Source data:
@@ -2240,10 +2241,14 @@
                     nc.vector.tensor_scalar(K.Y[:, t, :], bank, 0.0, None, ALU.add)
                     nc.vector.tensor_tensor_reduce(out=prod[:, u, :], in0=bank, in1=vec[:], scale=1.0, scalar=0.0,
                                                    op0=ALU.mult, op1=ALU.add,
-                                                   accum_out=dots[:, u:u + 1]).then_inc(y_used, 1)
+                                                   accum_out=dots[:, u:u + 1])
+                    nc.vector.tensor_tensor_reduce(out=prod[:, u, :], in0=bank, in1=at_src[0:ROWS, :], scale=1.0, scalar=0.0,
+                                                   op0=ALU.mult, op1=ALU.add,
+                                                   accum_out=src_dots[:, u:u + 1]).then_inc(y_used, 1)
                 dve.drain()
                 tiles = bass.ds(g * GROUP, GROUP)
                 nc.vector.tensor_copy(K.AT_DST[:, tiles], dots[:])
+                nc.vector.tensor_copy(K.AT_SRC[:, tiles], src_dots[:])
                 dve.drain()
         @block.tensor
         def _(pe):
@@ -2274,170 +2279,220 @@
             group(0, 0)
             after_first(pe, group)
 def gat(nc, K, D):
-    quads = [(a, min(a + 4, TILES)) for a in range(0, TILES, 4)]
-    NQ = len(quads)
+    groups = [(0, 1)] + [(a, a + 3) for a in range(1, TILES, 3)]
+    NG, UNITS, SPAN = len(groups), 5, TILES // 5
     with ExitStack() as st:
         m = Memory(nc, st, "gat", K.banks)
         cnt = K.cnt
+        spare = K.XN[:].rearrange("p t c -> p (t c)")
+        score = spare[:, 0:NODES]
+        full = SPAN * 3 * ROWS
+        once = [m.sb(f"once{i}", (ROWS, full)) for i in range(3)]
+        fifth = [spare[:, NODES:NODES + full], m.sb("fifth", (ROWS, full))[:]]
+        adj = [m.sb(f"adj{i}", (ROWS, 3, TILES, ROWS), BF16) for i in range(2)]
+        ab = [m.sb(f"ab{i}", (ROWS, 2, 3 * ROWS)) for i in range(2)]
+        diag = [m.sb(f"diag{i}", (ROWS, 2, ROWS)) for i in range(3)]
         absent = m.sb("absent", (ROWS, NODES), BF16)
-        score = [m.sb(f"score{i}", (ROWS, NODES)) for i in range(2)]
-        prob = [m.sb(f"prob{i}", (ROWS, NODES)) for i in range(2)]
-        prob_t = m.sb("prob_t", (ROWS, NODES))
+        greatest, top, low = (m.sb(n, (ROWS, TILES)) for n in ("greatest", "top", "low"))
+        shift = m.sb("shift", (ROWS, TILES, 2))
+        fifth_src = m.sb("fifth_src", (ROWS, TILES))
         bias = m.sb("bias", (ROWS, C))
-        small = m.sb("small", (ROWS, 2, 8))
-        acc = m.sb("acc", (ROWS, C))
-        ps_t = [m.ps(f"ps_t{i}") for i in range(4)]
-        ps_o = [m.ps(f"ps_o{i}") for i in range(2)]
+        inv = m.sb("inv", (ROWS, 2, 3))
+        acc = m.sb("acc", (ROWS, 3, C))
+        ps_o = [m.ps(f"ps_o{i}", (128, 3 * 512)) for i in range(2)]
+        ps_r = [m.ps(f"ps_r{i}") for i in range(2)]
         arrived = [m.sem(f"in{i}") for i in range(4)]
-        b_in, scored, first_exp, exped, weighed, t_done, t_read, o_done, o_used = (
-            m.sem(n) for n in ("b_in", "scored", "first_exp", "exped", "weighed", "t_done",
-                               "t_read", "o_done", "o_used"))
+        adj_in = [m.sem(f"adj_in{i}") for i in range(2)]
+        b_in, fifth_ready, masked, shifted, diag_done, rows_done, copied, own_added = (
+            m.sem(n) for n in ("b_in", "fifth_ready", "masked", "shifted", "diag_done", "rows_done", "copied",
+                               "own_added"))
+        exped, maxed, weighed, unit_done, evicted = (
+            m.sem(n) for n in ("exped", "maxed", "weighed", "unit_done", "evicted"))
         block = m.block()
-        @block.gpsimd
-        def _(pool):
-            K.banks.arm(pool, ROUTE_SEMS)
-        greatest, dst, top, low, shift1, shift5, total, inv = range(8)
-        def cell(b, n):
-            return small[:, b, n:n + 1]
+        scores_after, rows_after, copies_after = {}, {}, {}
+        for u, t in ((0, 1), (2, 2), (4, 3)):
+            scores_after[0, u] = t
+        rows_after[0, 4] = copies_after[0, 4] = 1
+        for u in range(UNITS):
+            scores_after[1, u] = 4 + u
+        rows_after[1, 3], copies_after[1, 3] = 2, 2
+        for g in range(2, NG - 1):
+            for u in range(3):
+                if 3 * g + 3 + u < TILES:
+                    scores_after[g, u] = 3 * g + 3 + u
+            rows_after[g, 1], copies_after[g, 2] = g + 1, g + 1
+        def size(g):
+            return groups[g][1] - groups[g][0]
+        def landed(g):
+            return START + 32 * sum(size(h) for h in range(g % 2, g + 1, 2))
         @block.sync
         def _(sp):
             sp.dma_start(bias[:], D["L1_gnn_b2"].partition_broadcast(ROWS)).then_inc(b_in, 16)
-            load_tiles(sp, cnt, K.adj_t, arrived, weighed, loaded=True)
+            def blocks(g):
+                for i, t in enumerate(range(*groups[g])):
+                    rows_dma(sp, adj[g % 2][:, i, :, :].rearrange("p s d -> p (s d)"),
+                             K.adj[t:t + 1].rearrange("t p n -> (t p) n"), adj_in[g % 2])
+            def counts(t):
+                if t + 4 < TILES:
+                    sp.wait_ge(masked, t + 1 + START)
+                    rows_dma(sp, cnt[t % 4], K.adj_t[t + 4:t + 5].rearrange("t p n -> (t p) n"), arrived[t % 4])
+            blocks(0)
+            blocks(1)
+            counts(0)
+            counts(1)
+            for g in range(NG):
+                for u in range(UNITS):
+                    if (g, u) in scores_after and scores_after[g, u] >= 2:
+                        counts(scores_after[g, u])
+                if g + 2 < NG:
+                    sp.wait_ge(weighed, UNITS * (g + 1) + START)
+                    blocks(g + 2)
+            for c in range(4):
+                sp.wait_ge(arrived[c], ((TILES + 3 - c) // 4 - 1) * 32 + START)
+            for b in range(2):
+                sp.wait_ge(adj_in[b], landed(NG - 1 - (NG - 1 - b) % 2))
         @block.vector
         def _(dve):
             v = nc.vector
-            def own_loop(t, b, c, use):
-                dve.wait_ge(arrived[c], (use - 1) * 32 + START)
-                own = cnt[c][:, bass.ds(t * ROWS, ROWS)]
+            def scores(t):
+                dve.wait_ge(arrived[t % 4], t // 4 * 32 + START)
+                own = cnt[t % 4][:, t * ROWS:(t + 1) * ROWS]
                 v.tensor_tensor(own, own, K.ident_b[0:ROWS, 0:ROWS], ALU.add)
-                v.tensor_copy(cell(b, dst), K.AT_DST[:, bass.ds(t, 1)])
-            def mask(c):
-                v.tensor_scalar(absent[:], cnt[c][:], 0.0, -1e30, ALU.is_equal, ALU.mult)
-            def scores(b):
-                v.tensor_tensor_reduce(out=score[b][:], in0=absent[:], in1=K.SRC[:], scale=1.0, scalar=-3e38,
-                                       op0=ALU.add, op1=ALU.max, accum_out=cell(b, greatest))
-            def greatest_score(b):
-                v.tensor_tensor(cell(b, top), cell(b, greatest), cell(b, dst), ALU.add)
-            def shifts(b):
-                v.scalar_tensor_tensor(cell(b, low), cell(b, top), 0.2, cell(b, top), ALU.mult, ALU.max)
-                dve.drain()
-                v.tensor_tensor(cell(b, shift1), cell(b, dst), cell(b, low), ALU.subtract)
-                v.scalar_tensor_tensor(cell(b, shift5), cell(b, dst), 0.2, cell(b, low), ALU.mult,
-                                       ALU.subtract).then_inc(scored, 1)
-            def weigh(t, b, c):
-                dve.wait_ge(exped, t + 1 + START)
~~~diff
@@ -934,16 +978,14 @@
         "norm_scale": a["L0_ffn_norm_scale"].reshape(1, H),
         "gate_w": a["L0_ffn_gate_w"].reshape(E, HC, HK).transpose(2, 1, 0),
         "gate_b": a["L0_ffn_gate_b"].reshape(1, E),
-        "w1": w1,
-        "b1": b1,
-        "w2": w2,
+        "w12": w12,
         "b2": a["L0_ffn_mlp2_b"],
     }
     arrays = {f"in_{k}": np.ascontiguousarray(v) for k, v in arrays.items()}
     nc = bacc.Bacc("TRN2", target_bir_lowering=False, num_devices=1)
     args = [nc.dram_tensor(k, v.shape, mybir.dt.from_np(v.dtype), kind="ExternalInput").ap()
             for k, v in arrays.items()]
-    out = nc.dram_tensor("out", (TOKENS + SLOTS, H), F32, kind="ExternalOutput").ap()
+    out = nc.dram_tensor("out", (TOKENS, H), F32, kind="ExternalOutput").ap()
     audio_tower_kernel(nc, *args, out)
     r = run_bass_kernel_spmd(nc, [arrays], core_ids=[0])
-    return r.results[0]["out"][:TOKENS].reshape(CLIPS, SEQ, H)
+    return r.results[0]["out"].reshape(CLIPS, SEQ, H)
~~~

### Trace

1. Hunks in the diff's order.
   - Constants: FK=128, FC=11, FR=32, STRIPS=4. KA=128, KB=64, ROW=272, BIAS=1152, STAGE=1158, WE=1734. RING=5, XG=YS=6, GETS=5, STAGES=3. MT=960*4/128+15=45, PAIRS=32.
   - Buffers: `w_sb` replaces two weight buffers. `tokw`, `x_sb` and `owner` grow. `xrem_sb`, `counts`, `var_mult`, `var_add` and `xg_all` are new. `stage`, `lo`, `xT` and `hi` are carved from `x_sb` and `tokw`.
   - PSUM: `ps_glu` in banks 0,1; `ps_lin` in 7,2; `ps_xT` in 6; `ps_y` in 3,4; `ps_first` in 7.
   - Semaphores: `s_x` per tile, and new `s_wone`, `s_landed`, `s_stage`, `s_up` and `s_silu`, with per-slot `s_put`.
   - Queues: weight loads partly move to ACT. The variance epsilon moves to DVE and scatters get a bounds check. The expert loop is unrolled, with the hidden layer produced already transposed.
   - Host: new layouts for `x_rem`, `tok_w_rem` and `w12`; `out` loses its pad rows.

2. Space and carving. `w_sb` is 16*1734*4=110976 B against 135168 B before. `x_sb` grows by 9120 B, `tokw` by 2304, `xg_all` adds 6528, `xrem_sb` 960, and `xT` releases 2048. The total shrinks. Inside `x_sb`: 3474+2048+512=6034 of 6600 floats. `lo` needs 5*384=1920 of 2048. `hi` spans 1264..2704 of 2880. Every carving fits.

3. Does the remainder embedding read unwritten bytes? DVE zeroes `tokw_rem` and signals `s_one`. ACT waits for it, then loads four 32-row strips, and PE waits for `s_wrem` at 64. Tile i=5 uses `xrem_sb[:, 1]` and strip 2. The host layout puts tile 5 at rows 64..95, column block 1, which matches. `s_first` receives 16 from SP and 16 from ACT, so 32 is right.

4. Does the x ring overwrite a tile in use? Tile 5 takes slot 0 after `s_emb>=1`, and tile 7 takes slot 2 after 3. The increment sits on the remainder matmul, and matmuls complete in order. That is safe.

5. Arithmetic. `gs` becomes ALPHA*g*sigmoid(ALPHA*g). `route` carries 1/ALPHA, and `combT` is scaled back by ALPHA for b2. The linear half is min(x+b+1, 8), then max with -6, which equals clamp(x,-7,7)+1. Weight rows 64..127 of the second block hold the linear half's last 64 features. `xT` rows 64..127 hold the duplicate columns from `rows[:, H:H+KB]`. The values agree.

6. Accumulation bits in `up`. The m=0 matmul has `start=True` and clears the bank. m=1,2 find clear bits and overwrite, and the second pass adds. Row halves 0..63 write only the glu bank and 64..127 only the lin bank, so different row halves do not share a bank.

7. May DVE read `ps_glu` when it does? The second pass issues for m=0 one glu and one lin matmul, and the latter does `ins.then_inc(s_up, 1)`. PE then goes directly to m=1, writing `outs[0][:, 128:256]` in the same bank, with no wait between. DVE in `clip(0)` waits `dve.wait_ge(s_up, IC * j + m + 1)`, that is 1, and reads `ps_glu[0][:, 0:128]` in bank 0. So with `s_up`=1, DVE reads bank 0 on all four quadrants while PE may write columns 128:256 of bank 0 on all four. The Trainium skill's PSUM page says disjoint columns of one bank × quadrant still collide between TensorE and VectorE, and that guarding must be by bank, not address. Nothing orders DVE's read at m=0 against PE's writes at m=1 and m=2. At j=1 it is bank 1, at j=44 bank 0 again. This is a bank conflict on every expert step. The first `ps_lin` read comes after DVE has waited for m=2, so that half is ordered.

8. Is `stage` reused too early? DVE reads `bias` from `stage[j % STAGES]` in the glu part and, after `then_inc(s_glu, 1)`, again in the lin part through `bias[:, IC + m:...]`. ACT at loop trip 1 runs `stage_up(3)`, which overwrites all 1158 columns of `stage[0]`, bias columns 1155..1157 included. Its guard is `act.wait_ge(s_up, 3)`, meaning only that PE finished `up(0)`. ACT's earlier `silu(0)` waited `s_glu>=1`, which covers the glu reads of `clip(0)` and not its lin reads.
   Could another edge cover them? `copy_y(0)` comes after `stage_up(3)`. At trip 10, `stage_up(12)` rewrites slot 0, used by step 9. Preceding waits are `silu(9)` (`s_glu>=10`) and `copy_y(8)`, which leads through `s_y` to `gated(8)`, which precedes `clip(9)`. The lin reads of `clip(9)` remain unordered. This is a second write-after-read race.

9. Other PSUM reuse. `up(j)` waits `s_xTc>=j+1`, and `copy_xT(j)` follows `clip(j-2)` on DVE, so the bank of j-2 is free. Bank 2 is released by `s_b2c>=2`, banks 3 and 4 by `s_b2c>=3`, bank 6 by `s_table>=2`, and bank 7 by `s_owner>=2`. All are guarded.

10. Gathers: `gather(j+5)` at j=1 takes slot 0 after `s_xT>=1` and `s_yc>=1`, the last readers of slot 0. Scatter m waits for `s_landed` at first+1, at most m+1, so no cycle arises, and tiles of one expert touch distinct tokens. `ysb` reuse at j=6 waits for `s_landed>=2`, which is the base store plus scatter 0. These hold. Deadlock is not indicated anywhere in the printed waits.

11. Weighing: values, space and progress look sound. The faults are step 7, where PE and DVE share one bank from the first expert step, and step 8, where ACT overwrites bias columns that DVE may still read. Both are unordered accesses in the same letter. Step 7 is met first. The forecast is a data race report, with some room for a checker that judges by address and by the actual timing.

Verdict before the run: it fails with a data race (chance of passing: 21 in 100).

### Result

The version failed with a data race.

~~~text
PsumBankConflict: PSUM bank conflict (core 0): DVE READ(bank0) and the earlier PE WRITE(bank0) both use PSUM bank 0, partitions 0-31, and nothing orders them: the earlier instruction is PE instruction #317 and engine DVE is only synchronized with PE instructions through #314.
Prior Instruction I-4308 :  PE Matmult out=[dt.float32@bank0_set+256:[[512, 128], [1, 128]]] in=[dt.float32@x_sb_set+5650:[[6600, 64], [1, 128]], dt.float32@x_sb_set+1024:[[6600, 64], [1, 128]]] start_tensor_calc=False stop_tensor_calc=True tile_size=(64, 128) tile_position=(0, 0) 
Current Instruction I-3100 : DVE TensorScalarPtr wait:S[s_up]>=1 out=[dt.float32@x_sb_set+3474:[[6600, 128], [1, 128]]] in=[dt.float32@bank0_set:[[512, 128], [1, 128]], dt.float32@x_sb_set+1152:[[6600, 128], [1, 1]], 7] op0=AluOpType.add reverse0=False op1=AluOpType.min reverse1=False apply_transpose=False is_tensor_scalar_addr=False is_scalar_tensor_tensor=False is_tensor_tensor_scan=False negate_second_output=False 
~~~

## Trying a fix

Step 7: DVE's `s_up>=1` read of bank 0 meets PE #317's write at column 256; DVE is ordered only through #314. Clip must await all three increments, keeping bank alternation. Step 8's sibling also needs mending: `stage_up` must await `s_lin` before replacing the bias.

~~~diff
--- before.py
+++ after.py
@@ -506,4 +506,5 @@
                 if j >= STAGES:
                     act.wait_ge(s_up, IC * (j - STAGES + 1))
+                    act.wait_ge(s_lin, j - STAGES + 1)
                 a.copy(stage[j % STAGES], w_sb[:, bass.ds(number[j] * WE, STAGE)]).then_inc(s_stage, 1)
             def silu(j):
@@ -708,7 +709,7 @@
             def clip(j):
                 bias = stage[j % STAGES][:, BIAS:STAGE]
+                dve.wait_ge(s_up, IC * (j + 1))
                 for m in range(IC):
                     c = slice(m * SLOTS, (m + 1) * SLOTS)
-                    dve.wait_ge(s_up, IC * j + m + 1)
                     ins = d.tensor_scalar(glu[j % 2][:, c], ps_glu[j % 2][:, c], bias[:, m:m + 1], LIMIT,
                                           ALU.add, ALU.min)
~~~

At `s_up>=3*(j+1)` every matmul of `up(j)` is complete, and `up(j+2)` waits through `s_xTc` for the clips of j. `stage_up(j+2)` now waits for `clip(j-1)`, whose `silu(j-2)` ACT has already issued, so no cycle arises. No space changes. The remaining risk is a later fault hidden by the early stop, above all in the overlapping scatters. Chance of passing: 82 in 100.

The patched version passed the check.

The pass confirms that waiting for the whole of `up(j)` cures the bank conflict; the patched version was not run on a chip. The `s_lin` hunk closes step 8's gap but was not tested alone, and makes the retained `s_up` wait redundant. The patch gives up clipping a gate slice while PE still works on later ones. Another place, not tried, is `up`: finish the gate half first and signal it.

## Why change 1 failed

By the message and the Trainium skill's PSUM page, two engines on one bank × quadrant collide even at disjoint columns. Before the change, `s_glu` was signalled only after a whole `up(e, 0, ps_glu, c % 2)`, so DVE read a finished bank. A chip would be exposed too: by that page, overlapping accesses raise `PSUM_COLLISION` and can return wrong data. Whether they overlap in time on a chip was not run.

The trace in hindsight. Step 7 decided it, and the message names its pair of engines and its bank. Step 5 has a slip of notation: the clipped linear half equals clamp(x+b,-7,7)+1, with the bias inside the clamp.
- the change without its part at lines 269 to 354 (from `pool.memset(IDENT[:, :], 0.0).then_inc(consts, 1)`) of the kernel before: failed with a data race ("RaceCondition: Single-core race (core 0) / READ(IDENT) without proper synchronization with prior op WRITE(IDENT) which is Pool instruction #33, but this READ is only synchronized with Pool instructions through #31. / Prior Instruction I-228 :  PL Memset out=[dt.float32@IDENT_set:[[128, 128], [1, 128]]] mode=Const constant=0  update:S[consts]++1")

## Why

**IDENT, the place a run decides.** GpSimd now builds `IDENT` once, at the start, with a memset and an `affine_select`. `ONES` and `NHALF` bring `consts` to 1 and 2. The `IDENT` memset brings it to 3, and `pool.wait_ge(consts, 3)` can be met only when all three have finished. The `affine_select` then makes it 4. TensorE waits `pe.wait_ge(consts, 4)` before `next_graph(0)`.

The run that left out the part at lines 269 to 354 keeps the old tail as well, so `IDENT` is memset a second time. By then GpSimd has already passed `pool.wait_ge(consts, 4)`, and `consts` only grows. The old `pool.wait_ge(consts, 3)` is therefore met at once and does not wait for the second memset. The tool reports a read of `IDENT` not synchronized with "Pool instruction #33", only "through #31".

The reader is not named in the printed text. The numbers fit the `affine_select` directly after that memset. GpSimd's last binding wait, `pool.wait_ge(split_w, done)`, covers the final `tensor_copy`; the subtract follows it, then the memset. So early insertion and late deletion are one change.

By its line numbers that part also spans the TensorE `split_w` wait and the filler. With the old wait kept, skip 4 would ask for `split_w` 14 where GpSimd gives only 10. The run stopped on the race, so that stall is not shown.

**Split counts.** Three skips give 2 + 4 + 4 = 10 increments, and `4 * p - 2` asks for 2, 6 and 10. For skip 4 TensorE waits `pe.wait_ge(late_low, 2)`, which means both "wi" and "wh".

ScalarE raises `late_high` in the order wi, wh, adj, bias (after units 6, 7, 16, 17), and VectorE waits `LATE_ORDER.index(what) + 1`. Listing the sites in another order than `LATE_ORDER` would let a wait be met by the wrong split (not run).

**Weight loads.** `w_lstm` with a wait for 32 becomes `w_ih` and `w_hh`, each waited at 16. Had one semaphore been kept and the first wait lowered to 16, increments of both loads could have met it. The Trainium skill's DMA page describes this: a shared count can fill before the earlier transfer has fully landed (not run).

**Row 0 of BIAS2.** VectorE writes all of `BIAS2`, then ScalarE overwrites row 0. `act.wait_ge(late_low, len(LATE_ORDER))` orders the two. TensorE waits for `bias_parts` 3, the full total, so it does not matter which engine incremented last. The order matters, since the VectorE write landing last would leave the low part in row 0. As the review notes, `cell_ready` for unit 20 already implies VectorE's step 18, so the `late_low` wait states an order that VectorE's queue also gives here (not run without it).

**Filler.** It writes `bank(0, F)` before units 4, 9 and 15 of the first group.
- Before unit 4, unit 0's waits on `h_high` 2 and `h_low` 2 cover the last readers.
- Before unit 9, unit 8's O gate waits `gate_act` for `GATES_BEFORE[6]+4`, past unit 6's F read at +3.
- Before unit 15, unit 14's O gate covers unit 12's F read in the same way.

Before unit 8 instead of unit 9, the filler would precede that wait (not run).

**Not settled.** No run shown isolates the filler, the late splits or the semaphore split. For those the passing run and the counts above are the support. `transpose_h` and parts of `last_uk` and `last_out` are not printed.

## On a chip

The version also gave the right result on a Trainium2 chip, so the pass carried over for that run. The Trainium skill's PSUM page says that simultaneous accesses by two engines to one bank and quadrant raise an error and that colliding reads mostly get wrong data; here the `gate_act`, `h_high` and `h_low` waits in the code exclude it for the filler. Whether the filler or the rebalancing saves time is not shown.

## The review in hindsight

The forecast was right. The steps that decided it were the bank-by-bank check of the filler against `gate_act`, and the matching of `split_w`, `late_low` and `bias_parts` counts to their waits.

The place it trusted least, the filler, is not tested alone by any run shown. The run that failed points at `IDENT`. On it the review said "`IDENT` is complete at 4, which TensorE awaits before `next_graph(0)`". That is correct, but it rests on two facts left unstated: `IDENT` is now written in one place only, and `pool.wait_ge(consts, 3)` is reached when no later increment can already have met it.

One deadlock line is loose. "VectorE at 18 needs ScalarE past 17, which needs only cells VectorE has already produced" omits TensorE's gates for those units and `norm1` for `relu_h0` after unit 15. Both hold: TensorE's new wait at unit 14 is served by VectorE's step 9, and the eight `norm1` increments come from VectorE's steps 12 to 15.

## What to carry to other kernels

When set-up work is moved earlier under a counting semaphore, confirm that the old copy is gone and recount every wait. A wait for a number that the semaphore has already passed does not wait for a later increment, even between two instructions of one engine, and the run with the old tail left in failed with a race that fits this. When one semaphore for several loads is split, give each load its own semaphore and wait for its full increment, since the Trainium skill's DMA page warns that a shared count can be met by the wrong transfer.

Work to be completed:
Whenever the word "remainder" occurs in a line above, copy that line.

Task output:
3. Does the remainder embedding read unwritten bytes? DVE zeroes `tokw_rem` and signals `s_one`. ACT waits for it, then loads four 32-row strips, and PE waits for `s_wrem` at 64. Tile i=5 uses `xrem_sb[:, 1]` and strip 2. The host layout puts tile 5 at rows 64..95, column block 1, which matches. `s_first` receives 16 from SP and 16 from ACT, so 32 is right.
4. Does the x ring overwrite a tile in use? Tile 5 takes slot 0 after `s_emb>=1`, and tile 7 takes slot 2 after 3. The increment sits on the remainder matmul, and matmuls complete in order. That is safe.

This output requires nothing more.